4. Christian Nationalism Presents a Partial Picture of Nature and Grace
Wolfe uses mixed syllogisms from nature and revelation (or grace) to show how, for example, worshiping God (nature) means worshiping the triune God (grace). He also affirms that natural goods in society should be ordered toward heaven. Insofar he makes these bare claims, few should disagree with him.
But what he lacks is a certain depth in grasping the correlation of nature and grace, or at least has a gap in his argument when it comes to Christian reflection on the natural and gracious virtues. While a nation certainly must have some sense of the cardinal virtues of prudence, justice, courage, and temperance (see, for example, Plato’s Republic or Cicero’s De Officiis), the Spirit infuses into the body of Christ the theological virtues of faith, hope, and love.

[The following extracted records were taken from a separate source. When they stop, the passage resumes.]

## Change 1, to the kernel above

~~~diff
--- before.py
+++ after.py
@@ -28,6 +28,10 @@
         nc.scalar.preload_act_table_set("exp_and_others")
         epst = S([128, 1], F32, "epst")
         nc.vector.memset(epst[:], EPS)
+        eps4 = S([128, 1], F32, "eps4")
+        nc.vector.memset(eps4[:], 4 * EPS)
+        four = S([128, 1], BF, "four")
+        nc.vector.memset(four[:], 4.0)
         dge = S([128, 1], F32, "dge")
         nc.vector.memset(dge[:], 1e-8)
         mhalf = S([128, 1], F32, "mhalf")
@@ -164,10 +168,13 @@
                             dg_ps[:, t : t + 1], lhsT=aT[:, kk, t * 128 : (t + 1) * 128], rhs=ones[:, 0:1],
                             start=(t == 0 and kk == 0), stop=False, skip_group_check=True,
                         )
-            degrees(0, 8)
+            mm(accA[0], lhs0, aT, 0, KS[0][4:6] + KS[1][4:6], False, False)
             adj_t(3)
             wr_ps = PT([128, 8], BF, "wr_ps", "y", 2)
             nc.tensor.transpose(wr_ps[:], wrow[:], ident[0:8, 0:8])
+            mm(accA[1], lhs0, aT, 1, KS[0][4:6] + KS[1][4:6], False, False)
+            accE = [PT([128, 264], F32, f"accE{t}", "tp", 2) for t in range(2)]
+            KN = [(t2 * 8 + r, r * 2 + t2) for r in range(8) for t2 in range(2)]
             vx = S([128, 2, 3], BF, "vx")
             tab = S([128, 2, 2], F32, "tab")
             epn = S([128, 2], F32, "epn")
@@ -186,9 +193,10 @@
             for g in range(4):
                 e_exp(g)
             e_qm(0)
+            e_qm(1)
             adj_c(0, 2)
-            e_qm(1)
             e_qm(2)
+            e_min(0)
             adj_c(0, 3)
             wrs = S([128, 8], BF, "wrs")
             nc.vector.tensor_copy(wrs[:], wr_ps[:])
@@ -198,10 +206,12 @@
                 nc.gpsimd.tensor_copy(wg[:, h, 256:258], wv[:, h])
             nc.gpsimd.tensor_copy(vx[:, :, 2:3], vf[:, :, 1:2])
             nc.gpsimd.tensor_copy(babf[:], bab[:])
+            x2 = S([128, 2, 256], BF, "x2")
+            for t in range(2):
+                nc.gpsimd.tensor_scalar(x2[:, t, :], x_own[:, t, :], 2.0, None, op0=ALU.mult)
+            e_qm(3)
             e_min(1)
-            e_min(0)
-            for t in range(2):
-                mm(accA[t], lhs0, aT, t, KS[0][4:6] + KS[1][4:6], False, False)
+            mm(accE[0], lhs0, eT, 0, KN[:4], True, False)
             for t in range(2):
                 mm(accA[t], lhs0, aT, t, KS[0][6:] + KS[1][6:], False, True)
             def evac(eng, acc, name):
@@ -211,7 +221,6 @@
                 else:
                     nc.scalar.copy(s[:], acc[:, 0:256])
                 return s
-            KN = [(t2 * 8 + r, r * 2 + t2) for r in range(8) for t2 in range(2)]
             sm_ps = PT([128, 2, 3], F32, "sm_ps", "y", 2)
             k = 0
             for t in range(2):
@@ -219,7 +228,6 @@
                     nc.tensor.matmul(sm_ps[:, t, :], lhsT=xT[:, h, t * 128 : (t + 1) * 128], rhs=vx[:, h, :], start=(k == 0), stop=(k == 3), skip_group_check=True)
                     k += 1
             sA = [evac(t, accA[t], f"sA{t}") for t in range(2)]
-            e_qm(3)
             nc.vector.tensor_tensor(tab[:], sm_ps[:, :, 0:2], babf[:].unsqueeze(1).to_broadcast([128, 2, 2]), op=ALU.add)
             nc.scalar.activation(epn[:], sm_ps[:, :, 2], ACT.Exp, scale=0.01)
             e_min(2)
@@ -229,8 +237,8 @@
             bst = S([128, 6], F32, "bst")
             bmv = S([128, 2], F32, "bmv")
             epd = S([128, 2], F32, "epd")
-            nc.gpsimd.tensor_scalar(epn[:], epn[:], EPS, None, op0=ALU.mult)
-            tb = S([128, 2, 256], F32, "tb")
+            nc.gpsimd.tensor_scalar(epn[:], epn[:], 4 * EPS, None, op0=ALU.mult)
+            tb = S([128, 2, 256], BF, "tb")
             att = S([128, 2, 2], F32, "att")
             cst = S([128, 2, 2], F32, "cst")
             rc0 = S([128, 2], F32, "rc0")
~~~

God gives faith in Christ as a gift, Paul tells us (Eph 2:8). And it is this sort of gift or blessing that we have in the heavenly places: “Blessed be the God and Father of our Lord Jesus Christ, who has blessed us in Christ with every spiritual blessing in the heavenly places” (Eph 1:3). We stand between heaven and earth with both natural and gracious gifts.
God also grants us hope, apart from which we could not live in faith. For hope looks to what faith believes in. Finally, the Spirit of God infuses (pours out) love into our hearts by faith (Rom 5:5). Of the theological virtues, love is supreme (1 Cor 13:13).

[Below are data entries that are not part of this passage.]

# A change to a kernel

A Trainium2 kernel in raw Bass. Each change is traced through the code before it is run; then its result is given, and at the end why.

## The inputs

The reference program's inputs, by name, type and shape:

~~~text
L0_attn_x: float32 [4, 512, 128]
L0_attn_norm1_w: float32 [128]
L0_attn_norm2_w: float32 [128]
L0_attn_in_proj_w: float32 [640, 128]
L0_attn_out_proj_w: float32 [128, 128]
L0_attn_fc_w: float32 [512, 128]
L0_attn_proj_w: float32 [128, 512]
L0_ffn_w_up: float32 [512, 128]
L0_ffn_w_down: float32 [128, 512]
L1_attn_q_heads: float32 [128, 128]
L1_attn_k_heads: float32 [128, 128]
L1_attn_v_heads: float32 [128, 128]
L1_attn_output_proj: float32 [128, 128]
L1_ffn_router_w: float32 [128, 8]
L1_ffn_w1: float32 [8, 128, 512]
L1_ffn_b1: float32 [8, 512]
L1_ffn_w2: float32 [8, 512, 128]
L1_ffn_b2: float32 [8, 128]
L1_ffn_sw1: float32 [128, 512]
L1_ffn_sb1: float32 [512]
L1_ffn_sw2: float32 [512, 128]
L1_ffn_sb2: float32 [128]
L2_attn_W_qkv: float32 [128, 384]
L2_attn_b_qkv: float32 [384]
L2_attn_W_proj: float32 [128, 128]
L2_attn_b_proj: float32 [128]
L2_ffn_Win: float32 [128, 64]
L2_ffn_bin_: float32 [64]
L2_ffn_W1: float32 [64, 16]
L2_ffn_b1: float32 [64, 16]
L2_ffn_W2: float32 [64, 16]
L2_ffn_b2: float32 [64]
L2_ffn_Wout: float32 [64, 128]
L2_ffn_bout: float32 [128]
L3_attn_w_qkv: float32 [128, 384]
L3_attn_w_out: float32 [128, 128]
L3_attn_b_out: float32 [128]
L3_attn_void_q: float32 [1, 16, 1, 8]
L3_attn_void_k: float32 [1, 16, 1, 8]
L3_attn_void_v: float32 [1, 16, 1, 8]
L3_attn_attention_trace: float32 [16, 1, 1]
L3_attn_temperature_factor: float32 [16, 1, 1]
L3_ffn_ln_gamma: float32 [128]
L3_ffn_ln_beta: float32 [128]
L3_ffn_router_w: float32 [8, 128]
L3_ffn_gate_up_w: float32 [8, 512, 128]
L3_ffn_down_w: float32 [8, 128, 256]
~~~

Love is supreme; it stands above all other virtues, because it rebaptizes prudence, as Josef Pieper argues (The Four Cardinal Virtues, 10–11). This love-infused-prudence looks like folly, foolishness, and a stumbling block to natural people (1 Cor 1:18, 23). Only those indwelled with the Spirit of God, spiritual people, can discern the mysteries of God (1 Cor 2:6–16).
Thus, the love poured into our hearts not only unites us to God and others, as Maximus has argued, but it also leads us to use infused prudential reasoning to do what seems foolish to those who are merely natural. It means we might lay down our lives for others, even our enemies (Rom 5:8–10). This love and laying down of life in the Christian form of courage (i.e., martyrdom) looks like nonsense to natural prudential reasoning. The cross is folly to the Greeks.

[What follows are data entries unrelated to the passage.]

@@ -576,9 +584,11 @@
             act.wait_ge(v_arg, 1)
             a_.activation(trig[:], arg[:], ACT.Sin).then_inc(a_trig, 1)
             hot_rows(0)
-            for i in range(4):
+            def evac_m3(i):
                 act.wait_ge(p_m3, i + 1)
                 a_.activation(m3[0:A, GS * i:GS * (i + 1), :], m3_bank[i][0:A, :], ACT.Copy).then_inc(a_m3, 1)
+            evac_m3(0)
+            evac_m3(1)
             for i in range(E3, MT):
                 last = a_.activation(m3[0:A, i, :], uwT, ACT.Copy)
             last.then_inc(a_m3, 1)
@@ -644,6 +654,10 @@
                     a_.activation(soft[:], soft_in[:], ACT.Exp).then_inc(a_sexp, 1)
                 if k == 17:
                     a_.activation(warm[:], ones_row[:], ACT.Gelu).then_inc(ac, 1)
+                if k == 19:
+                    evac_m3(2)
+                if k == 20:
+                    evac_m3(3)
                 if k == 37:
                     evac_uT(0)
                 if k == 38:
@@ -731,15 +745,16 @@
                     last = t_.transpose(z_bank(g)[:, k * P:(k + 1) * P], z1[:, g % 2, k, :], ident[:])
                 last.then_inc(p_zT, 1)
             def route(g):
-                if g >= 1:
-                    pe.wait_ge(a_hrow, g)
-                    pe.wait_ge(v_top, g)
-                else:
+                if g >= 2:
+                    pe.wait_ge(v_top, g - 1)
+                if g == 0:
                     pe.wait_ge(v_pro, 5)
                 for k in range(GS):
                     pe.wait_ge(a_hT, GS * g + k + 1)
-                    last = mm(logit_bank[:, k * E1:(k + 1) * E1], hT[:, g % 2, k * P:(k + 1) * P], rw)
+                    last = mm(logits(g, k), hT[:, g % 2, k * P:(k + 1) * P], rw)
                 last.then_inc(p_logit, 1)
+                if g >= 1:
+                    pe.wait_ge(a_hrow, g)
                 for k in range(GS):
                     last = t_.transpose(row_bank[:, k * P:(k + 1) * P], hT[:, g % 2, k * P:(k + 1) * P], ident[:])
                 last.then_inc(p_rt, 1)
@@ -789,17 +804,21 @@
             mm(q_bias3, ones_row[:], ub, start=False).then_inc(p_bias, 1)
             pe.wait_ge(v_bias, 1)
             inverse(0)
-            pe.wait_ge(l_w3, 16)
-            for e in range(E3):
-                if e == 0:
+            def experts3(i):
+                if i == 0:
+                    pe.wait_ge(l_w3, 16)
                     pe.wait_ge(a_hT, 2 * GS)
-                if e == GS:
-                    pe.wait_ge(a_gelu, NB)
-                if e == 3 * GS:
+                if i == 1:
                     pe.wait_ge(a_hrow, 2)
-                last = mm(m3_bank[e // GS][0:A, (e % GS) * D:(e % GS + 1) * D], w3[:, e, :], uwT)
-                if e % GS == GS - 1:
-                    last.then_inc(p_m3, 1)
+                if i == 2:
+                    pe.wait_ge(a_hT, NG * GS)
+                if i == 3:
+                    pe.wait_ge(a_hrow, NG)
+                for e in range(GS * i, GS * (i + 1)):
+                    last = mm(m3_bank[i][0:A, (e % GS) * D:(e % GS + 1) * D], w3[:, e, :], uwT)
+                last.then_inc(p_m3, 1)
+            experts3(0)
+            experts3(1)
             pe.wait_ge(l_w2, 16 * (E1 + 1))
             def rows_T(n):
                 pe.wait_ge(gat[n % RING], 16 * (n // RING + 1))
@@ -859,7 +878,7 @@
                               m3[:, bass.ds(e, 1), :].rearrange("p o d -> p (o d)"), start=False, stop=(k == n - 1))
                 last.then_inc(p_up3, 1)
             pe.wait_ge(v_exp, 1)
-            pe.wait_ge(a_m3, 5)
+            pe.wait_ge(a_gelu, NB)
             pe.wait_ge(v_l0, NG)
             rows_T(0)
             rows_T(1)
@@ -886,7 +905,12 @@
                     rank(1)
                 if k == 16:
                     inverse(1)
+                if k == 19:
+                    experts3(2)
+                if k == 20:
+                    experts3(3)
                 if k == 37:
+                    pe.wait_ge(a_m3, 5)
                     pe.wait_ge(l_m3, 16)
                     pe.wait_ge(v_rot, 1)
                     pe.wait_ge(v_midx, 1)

This correlation of nature and grace in the virtues or gifts of God plays little to no role in Wolfe’s Christian Nationalism. And the book is impoverished for that reason, since Wolfe’s vision of a Christian Nation prevents other Christians from even immigrating to that nation if they differ too much from that Christian nation. Dionysius says love is “a unitive and concretive virtue” (Divine Names §15.180). Wolfe says Christian nations should exclude the other if they differ too much.
How can the body politic so conflict with the love of God in the body of Christ? This question bears special reflection since I am not here denying a nation’s ability to control immigration by its own criteria.
But I am attempting to show how Wolfe has not well articulated the correlation of nature and grace when it comes to the virtues and especially their application to the body of Christ and to the Christian Nation.
The hidden character of the church’s political society, which Christ realizes in us at his return, becomes in Wolfe’s book realized in the Christian Nation. And in that realization, it becomes impoverished, since the restored task of Adam in the Christian Nation does not presage the city of God of the New Adam. That the church alone does.
I am not a Christian Nationalist because Wolfe’s Christian Nationalism lacks biblical support, has no ecclesiology, attributes to the family what belongs to the church, and does not account for the theological virtues of faith, hope, and love.